16 novembre 2008

La vita e la morte

Una cosa non ho capito: serviva proprio la sentenza della Cassazione (sul caso di Eluana Englaro) per spingere i vertici della chiesa e di parte della politica (quelli che boicottarono il referendum del 2005) a chiedere una legge che regolamenti casi del genere?
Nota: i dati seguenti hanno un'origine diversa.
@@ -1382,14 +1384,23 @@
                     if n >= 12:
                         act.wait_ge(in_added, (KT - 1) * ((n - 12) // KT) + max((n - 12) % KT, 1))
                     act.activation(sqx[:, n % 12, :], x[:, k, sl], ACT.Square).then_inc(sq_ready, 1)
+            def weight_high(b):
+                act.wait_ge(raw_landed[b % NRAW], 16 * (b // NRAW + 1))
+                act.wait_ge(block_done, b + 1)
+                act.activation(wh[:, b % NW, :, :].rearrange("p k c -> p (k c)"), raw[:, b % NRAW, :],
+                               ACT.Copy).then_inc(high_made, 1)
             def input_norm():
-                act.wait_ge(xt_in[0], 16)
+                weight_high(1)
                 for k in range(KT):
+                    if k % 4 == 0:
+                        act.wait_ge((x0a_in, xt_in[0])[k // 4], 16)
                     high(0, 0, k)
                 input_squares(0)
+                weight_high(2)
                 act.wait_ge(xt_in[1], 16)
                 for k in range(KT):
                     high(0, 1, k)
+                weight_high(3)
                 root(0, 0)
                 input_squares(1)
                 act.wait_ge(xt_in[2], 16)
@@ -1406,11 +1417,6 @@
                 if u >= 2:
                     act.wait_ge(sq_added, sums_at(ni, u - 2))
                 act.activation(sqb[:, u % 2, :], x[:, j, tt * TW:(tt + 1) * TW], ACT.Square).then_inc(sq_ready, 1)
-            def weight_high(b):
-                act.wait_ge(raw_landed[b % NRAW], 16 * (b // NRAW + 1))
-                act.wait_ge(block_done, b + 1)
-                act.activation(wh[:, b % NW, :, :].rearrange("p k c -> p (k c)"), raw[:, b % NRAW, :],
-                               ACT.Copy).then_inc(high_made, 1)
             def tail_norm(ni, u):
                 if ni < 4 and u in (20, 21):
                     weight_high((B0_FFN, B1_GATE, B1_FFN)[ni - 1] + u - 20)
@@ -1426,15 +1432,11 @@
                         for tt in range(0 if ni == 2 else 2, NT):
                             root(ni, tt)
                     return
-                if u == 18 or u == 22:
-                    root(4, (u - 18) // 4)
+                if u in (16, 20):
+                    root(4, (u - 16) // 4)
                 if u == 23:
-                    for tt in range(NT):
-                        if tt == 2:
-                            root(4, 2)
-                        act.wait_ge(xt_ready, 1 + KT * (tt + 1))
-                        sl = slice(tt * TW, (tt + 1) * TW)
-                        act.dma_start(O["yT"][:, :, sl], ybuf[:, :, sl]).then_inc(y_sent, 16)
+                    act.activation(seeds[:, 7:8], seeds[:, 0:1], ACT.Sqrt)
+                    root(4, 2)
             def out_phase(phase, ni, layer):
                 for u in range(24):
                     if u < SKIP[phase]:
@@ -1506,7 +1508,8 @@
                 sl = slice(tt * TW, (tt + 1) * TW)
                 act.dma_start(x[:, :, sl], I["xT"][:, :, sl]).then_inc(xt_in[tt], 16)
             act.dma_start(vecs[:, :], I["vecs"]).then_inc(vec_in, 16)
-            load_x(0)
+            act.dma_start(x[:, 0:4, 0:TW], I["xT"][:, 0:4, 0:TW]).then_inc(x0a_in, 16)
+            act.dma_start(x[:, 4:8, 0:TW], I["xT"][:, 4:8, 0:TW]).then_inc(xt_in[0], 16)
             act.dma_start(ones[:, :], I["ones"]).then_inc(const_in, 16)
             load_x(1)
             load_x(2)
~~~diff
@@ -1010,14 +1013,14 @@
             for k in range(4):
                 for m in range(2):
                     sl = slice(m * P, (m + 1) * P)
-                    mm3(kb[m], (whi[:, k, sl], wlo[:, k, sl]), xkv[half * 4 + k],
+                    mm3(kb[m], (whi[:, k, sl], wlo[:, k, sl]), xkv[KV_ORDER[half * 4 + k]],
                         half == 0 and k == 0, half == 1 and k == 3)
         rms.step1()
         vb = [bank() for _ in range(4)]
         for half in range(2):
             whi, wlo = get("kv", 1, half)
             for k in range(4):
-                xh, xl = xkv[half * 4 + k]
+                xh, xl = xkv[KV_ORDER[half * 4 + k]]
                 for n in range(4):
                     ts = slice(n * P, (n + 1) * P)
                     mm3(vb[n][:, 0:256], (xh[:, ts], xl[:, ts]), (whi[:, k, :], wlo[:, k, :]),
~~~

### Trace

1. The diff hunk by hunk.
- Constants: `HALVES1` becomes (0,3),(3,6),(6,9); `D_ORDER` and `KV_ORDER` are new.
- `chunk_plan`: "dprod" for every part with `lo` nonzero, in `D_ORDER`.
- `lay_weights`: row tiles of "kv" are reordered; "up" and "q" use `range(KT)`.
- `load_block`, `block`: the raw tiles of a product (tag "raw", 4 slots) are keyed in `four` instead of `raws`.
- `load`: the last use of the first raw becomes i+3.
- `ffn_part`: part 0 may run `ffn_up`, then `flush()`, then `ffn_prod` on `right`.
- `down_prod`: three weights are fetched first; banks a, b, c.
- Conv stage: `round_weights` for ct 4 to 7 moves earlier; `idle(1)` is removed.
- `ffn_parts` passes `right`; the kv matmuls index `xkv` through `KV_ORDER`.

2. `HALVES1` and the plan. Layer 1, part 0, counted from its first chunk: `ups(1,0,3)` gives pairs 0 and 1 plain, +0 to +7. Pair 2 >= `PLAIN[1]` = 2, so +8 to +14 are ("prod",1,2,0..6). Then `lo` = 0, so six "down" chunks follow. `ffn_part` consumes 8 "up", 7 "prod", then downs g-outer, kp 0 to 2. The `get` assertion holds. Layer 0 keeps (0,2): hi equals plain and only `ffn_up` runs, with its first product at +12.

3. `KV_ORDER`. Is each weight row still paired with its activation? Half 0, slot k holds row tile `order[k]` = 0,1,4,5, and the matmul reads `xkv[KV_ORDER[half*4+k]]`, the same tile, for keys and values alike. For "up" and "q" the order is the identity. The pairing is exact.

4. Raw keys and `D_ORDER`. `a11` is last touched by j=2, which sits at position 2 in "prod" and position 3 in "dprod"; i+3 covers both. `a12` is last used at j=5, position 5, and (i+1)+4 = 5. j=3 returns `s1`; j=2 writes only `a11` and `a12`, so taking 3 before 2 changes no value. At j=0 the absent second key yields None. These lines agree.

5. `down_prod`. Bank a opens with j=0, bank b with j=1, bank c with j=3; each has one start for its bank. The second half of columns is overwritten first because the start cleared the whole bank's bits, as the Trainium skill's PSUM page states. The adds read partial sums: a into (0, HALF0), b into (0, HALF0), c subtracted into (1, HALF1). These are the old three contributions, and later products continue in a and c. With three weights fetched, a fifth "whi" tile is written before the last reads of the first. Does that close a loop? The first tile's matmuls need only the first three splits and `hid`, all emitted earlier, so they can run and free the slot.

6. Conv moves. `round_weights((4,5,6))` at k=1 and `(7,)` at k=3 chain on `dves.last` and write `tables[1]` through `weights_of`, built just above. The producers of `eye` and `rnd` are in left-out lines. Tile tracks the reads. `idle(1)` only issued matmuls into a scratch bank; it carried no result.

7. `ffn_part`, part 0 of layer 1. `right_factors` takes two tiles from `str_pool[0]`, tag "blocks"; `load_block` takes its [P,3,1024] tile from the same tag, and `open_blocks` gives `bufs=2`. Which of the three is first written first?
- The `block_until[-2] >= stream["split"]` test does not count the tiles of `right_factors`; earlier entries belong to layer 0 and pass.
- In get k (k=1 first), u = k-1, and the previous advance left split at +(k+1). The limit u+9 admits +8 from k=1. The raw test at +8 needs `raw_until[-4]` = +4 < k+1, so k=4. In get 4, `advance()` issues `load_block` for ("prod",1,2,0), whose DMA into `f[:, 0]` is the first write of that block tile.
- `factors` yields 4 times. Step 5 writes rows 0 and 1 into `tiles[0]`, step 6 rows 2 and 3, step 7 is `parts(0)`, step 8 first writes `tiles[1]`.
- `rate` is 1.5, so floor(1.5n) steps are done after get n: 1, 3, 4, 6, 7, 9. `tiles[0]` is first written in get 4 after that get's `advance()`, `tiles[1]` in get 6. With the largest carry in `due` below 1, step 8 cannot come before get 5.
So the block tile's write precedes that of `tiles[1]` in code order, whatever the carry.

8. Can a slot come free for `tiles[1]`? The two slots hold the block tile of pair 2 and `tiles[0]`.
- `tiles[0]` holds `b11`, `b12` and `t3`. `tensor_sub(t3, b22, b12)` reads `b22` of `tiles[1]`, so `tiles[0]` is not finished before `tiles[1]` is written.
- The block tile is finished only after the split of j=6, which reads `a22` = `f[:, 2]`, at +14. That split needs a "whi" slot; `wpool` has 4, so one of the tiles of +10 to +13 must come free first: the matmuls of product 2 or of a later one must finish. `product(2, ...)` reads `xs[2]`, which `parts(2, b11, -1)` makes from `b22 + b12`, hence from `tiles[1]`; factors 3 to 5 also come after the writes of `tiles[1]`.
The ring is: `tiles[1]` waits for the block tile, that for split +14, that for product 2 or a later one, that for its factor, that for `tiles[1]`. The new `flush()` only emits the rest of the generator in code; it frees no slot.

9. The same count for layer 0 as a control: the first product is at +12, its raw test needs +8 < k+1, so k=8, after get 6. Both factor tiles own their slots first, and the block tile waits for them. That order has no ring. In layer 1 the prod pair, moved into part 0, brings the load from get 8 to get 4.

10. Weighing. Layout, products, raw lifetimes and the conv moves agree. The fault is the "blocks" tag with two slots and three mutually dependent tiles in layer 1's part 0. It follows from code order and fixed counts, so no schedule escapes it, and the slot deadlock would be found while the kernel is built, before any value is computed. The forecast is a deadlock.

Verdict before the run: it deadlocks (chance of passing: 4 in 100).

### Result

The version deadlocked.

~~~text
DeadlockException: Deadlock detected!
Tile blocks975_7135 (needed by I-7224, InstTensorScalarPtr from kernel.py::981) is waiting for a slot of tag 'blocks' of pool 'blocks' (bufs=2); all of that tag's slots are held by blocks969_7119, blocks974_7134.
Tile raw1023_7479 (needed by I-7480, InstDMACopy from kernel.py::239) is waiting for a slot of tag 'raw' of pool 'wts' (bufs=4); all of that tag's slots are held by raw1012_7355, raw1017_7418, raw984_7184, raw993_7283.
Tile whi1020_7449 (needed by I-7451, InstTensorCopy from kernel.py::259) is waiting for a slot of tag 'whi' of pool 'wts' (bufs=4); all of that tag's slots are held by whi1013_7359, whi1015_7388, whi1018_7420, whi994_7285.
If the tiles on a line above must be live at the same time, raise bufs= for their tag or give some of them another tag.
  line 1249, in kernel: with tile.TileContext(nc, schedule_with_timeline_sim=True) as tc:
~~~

E le dichiarazioni di vescovi e cardinali (Bagnasco “primo passo verso l'eutanasia”), i titoli dei giornali (Avvenire scriveva che i giudici hanno “pronunciato la prima condanna a morte dell'Italia repubblicana”), i comunicati dei vari comitati (Scienza e vita che chiede di “registrare in video” la morte di Eluana),le telefonate ai politici (come quelle dell'arcivescovo di Udine, Brollo), non sono forse un intromettersi nella vita politica?
Perchè solo ora? Forse perchè per una volta un giudice ha contravvenuto al Vaticano?

Come mai, in caso di espianto degli organi, è sufficiente la morte celebrale della persona, mentre nel caso di Eluana non sono bastati 16 anni di stato vegetativo?
Forse perchè un corpo sano, sebbene morto, può essere riciclato e i suoi organi diventano parte di un ciclo medico che, è vero porta a salvare vite umane, ma è anche un business.
Mentre un corpo di una persona morta da 16 anni, tenuta in vita artificialmente, non serve a nulla. Se non a parlare di quei valori di vita che vengono quotidianamente violati.

Nelle industrie, nei cantieri, dalle guerre, nei paesi prostrati dalla fame e dalla miseria, cui l'Italia ha ridotto pure gli aiuti umanitari. Non è una condanna a morte anche questa?

2 commenti:

Anonimo ha detto...

La legge serve nel momento in cui sarà - e lo sarà - violentemente restrittiva.

Non a caso, molti laici dicono oggi, meglio niente, grazie.

alduccio ha detto...

Lo stesso Formigoni che grida che lui non farà commettere l'omicidio in Lombardia, si dimentica dei casi di macelleria come al Santa Rita.